Wednesday, July 12, 2017

website design - What are good general typeface principles based on target audience age?


Everyone knows that as people get older their vision deteriorates.


At 20 years old, few have trouble seeing and reading 8 or 9pt type in print or 10-11px type on the web. However, the older an audience gets the larger type needs to be, and the more leading needs to be adjusted, for them to read comfortably.


Knowing the target audience's average age helps to design pieces appropriately with this in mind.





  • What are good type settings to use in print for an audience 20-40 years old? What about web type sizes?




  • What are good type settings to use in print for an audience 40-60 years old? What about web type sizes?




  • What about above 60 years old?





  • Are serif/sans serif a factor with age or is readability more universal where this is concerned?





Answer



That's a can of worms you're opening here. I'd say the jury's still out.


As far as font size is concerned, this study (pdf) concludes that



there were no significant differences (for sizes 6-16) in reading performance or accuracy due to either passage length or age there was variation in subjects’ preferences on the text sizes used.

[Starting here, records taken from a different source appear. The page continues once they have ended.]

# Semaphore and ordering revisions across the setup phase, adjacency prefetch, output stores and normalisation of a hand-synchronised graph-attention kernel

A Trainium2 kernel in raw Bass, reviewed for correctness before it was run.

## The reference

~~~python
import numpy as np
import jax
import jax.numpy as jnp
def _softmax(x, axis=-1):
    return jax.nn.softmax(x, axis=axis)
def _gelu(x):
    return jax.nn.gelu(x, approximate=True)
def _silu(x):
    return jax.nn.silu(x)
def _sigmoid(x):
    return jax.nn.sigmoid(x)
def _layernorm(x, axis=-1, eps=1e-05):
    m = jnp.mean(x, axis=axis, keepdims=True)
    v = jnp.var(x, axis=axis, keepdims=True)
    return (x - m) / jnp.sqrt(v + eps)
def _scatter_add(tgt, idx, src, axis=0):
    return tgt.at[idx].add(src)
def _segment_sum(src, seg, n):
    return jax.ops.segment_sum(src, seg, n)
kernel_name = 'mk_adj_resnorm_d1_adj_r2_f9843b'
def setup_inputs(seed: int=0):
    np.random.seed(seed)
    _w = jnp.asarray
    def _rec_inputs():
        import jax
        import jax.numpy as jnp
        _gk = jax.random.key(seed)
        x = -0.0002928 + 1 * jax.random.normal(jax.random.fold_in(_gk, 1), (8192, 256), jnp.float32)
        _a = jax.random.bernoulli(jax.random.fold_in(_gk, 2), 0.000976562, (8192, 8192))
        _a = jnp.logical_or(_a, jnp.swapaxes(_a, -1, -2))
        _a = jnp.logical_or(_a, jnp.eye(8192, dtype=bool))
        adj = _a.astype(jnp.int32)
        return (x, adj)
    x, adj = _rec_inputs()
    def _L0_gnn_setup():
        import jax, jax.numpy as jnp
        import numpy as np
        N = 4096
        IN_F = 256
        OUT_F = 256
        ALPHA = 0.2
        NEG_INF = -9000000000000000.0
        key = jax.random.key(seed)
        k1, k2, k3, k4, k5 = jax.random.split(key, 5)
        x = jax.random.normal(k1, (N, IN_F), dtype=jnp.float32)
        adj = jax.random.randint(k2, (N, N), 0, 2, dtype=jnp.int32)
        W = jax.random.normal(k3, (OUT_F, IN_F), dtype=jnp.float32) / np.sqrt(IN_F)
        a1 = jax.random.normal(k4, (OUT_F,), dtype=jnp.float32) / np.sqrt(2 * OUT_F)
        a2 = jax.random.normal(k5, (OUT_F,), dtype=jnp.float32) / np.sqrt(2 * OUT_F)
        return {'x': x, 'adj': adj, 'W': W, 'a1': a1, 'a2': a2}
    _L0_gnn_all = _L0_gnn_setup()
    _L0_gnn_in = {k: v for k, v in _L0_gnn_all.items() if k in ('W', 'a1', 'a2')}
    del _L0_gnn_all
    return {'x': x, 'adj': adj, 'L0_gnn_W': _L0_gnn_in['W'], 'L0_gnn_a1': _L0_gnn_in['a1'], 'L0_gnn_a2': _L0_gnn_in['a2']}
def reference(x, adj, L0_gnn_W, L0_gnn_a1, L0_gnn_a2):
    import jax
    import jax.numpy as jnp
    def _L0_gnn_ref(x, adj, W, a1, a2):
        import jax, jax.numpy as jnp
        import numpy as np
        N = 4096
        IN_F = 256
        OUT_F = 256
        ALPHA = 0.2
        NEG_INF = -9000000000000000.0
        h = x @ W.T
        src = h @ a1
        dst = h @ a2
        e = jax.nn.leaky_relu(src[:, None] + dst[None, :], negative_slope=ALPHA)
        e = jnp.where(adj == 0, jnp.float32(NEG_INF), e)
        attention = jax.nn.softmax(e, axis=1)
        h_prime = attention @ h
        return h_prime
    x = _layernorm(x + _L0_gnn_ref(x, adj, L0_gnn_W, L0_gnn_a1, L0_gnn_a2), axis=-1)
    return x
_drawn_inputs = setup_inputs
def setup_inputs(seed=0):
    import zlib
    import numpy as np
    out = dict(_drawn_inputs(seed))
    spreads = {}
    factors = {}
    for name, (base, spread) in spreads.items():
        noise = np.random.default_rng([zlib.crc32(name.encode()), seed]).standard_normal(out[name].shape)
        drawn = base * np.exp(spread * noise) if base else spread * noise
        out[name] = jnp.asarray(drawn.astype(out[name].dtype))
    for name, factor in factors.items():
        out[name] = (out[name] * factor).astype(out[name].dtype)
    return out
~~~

They compared a group of age 18-29 against one of 61-78 and used PDAs as test material. Predictably, older people prefer larger type, but they seem to be as accurate in reading it as youngsters are.


On the contrary, this 2007 study (pdf), involving vision-impaired readers, states a preference for sans serif typefaces between 16 and 18 points, but fails to draw any hard conclusions or advice for typography for the 'general', non-impaired populace.


A collection of academic evidence articles can be found here, on a blog that is dedicated to the research into legibility as a function of typeface. Looks like a lot of articles are worth the attention. The blogger himself seems to draw the conclusion that there is no 'ideal' or 'most legible' typeface, as per his article on the blog's front page.


Another extensive literature study on the sans vs. serif debate doesn't find any significant difference, and seems well worth the read as well.


Moreover, there's more factors to consider than just type size and whether the typeface has a serif or not. Variables like relative x-height, openness of the counters, leading, tracking and font weight are making this even more of a wasps' nest.


All this is just a half hour's worth of Googling and scanning, and it seems I haven't glimpsed the bottom of the rabbit hole yet. If anything, I'll draw the conclusion that your question deserves a close vote for 'too broad'...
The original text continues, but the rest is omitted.